In short, an automatic exposure control system for tomographic applications has been disclosed. The invention combines an automatic exposure control system with a mechanical sweeping tomographic system. This provides a more precise tomographic exposure without sacrificing film density or sweep angle.

Finally, the above described embodiments of the invention are intended to be illustrative only.
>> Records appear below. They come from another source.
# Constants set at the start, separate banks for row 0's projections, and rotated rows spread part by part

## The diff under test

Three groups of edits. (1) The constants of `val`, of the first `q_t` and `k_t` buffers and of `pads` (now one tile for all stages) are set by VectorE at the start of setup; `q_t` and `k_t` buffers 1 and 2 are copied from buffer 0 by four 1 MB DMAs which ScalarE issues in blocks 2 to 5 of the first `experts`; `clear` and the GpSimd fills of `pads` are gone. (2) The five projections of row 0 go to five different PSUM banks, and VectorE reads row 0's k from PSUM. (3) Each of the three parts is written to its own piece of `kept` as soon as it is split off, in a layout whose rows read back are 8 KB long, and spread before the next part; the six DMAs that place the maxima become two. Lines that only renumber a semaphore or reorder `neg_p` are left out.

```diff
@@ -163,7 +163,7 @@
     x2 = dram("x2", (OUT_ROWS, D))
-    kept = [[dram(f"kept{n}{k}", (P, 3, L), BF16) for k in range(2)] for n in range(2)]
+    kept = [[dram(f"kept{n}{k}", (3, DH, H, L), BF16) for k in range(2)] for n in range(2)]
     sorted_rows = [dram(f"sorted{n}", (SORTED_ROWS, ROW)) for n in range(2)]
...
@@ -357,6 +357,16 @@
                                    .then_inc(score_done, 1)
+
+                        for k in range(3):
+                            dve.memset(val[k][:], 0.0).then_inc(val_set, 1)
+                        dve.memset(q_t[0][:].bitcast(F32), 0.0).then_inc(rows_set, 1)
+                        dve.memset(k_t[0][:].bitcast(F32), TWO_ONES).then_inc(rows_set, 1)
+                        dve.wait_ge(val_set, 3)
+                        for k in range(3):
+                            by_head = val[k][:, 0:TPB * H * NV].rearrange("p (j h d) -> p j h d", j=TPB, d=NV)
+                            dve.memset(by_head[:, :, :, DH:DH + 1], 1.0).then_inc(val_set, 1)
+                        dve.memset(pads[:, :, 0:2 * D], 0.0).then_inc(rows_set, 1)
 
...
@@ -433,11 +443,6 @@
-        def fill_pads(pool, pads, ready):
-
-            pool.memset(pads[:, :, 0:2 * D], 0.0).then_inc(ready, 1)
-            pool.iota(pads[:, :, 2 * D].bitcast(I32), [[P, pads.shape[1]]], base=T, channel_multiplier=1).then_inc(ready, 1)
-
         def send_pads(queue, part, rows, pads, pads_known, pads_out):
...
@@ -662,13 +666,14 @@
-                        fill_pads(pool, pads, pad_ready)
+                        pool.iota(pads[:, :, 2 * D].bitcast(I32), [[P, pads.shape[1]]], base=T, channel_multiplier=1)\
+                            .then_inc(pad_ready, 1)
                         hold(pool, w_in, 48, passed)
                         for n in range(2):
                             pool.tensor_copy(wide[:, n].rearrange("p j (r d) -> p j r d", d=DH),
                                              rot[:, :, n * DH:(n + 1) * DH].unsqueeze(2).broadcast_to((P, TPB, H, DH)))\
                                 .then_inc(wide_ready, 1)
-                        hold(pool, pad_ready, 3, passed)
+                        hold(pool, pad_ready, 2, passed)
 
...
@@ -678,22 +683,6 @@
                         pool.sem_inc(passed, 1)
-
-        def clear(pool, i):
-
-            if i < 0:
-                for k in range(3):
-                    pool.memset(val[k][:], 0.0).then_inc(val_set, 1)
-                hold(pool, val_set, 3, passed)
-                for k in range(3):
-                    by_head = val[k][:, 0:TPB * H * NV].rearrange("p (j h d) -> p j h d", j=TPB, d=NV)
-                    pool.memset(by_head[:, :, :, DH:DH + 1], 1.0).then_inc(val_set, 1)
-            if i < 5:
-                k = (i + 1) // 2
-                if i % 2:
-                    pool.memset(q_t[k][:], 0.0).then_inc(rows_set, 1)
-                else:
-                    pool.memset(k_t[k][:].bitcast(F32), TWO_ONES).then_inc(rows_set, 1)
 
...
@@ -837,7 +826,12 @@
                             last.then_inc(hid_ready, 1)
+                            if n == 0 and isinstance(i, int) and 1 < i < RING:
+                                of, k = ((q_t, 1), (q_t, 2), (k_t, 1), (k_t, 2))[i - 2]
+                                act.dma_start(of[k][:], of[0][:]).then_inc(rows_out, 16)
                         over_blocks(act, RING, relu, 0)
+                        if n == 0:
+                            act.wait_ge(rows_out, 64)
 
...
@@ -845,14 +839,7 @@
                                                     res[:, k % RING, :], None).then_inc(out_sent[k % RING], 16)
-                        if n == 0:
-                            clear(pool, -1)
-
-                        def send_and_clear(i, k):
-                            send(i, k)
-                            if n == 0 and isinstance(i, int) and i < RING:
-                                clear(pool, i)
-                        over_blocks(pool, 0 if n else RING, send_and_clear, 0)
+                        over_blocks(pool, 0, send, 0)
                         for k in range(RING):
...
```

Numerous alternative embodiments may be devised by those skilled in the art without departing from the spirit and scope of the following claims.

Claims

1. An automatic exposure control system for use in tomography comprising,

a mechanical sweep control,

an electronic circuit which receives a sweep time signal from said mechanical sweep control,

said electronic circuit combines said sweep time signal with a reference voltage value and outputs a reference signal,

an integrator which integrates an ionization current received from an ionization chamber and outputs an integrated ionization current, and

a comparator which receives and compares said integrated ionization current and said reference signal, and outputs an error signal to a high voltage electronics unit of an x-ray tube.

2. The automatic exposure control system of claim 1 wherein said electronic circuit inputs control signals to said high voltage electronics unit.

3. The automatic exposure control system of claim 1 wherein said high voltage electronics unit has a voltage regulator and a current regulator.

4. The automatic exposure control system of claim 3 wherein said comparator outputs said error signal to said current regulator.

5. An automatic exposure control system for use in tomography comprising,

an x-ray tube,

a high voltage electronics for regulating power of said x-ray tube,

an ionization chamber connected to said x-ray tube,

a mechanical sweep system which moves said x-ray tube and said ionization chamber in opposite directions,

a feedback control circuit which receives signals from said ionization chamber and from said mechanical sweep system and generates an error signal,

said error signal is inputted to said high voltage electronics to adjust power of said x-ray tube, such that said signals from said ionization chamber and from said mechanical sweep system match.

6. The automatic exposure control system of claim 5 wherein said feedback control circuit comprises,

a microprocessor which receives a sweep time value from said mechanical sweep control,

said microprocessor combines said sweep time value with a reference voltage value and outputs a reference ramp signal,

an integrator which integrates an ionization current received from an ionization chamber and outputs an integrated ionization current, and

a comparator which receives and compares said integrated ionization current and said reference ramp signal, and outputs an error signal to a high voltage electronics unit of an x-ray tube.